Maskmaker has a minimal aesthetic that’s easy on the eyes and easily communicates what players must do to progress. Auxietre only showed off two biomes during the event, and one of them, the swamp, just for a minute. I also saw the workshop, but I’m not sure if there was anything more than what was on display.
The atmosphere I saw on those snowy peaks rested on a solid foundation. Ramshackle architecture told a story, in no words, of a deserted village. The statue further down the mountain path said, in equal words, the previous residents were reverent people. Some of the magic was lost on belabored explanations. But there’s little doubt that Maskmaker is capable of telling its lore through its atmosphere alone.
What I saw was very much a preview build. The event, hosted online via Discord, illustrated the work that’s gone into the game so far. Even taking this into account, Maskmaker, in its current state, is well polished. While there was only one glitch in the preview, it wasn’t game-breaking. Auxietre said the developers already fixed the minor error.

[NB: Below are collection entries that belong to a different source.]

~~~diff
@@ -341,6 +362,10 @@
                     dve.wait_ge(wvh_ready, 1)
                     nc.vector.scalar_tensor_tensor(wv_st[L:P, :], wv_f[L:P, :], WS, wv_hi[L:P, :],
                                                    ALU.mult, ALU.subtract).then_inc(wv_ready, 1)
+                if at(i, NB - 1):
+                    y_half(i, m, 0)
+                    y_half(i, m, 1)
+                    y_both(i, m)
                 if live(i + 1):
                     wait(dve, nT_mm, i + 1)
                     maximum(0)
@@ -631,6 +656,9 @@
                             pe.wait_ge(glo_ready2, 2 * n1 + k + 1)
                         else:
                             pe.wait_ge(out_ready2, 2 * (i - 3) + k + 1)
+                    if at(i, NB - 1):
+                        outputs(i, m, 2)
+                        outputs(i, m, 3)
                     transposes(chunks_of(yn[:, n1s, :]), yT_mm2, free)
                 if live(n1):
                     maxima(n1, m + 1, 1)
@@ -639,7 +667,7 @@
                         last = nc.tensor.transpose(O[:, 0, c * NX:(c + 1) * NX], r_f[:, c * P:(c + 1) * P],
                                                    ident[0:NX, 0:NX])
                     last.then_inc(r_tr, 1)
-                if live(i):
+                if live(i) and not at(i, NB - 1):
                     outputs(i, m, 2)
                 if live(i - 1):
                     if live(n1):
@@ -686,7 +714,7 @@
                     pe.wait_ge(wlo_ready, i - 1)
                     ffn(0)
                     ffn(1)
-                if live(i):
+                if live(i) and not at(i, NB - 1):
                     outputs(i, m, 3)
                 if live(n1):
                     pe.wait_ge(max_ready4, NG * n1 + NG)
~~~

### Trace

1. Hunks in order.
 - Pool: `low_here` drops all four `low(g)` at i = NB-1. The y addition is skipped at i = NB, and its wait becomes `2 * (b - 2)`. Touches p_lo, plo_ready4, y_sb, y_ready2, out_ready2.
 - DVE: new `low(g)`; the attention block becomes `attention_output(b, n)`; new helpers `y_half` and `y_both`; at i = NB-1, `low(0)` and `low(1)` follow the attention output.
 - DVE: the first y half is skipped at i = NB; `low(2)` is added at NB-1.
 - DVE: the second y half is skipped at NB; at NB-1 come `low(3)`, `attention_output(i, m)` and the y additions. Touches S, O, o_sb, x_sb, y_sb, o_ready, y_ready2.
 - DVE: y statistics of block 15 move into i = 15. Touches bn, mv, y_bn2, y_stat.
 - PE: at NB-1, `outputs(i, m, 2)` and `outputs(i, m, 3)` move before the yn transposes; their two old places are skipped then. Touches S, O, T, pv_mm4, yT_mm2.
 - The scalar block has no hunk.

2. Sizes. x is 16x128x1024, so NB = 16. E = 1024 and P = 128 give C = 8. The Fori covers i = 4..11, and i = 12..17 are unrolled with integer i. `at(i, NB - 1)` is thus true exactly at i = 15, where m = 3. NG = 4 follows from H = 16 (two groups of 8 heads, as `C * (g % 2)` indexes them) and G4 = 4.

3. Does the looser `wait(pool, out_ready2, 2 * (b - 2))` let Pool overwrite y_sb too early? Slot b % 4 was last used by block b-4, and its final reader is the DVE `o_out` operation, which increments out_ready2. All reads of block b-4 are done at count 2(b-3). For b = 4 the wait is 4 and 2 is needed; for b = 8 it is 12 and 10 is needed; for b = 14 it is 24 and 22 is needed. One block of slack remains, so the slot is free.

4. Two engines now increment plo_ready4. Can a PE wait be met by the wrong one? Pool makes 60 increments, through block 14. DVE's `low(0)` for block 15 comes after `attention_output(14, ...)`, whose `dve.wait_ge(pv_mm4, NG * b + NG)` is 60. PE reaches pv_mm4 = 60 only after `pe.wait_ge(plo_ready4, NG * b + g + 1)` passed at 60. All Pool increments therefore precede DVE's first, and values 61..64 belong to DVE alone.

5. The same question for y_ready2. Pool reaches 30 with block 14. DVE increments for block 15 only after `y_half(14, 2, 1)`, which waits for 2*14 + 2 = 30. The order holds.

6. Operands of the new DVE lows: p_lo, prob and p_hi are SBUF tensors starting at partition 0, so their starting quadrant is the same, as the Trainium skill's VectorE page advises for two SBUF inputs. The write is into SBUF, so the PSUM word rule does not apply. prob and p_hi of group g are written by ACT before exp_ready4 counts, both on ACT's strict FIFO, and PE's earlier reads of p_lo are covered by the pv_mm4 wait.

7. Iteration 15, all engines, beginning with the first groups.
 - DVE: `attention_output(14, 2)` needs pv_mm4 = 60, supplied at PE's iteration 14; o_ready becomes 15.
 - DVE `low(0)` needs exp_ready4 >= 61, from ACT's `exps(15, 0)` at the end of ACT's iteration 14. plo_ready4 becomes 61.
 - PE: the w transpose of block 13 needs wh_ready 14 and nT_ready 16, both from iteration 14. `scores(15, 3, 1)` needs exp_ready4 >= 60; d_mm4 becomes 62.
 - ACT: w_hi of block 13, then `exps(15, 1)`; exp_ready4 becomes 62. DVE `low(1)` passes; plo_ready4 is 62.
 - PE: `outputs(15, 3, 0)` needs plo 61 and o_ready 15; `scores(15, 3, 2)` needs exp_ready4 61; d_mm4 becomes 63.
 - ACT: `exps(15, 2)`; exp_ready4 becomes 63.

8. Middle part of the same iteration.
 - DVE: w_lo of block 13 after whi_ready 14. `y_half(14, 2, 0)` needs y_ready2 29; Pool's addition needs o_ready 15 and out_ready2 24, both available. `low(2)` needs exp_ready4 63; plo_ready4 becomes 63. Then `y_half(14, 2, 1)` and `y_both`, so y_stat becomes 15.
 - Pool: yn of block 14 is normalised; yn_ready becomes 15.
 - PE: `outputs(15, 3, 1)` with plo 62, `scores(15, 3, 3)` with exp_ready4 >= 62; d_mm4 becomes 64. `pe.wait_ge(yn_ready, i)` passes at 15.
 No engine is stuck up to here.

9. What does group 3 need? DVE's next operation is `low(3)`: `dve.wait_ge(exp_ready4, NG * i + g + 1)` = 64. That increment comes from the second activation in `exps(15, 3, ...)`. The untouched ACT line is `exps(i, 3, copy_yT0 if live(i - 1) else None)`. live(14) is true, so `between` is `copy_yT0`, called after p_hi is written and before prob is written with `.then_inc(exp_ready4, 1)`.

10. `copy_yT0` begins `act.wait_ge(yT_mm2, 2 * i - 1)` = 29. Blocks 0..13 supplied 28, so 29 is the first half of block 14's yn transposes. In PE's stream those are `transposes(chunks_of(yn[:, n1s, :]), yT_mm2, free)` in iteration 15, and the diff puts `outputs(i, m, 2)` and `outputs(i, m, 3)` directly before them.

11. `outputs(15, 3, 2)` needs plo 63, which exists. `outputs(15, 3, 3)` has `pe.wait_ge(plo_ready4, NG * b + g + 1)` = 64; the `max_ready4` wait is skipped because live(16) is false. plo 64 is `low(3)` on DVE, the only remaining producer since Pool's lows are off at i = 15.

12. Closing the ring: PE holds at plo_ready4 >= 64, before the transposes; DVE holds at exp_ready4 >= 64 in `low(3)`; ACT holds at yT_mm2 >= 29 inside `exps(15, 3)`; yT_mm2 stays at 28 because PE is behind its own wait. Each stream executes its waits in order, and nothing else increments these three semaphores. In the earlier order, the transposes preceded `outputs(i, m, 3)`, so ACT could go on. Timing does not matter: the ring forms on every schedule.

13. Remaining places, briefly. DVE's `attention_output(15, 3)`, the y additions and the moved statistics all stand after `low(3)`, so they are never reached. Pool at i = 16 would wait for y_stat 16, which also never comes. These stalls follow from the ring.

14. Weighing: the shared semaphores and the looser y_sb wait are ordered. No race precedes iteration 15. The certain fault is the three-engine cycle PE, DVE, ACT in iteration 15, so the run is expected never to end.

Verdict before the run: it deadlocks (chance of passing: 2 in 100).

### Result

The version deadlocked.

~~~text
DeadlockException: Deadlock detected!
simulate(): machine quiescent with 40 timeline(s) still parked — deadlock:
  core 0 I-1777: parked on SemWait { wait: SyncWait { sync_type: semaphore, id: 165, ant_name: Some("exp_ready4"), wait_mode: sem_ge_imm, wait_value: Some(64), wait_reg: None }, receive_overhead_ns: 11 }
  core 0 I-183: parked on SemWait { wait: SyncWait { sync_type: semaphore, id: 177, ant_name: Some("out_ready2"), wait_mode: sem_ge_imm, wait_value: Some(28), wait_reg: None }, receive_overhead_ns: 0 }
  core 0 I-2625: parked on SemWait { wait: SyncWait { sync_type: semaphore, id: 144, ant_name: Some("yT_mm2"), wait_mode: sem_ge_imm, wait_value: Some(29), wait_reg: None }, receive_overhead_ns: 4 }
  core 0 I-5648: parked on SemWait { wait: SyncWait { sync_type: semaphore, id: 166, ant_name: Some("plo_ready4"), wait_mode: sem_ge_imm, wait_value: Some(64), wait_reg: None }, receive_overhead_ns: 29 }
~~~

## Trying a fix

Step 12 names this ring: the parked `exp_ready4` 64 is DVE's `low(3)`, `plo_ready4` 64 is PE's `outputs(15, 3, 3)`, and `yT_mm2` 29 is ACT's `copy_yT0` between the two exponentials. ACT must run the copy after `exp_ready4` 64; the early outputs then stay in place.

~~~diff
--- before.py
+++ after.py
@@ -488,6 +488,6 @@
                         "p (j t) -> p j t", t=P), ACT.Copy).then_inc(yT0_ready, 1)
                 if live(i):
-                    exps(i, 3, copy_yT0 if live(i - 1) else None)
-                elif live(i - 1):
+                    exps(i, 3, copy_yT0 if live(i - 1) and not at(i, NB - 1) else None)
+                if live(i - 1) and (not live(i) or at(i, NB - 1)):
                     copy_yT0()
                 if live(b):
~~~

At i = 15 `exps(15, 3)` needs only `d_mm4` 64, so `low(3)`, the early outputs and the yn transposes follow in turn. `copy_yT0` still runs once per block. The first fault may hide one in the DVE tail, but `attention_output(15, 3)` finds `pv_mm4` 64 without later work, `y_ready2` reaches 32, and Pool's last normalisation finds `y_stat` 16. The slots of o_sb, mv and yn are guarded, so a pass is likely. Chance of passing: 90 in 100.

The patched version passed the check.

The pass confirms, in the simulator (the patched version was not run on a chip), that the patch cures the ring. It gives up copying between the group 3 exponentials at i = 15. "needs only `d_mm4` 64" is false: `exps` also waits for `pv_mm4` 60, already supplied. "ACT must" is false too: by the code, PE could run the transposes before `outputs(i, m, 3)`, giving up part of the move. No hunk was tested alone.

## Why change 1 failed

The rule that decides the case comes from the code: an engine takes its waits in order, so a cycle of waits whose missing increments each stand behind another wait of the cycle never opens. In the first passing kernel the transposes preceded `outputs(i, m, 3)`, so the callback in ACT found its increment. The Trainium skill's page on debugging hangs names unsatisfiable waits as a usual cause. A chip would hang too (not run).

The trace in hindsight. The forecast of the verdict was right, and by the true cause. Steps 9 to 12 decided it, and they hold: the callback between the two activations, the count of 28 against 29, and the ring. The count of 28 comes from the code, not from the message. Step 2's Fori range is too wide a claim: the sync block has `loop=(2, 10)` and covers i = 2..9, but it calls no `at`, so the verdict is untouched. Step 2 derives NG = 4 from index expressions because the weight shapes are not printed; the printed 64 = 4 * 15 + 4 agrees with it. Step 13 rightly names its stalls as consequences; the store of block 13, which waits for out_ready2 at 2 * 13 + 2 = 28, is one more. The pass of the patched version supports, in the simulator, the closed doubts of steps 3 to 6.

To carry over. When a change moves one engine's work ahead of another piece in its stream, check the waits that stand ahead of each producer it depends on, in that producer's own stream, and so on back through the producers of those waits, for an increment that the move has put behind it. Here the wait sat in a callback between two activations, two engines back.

I’m eager to see how Maskmaker will be received. The loop of creating masks and using them to venture to parts unknown sparks enough intrigue to warrant attention. There’s also an obvious tangibility to the gameplay that makes it suitable for the VR space. Wrapped up in a shade of minimalism with a sense of atmosphere and placed in the hands of a studio that has demonstrated it can create meaningful VR experiences, Maskmaker is likely to be a success.
Maskmaker is set to release April 20 for the Oculus Rift S, Oculus Quest (via Link cable), Playstation VR, HTC Vive, and PC VR via SteamVR.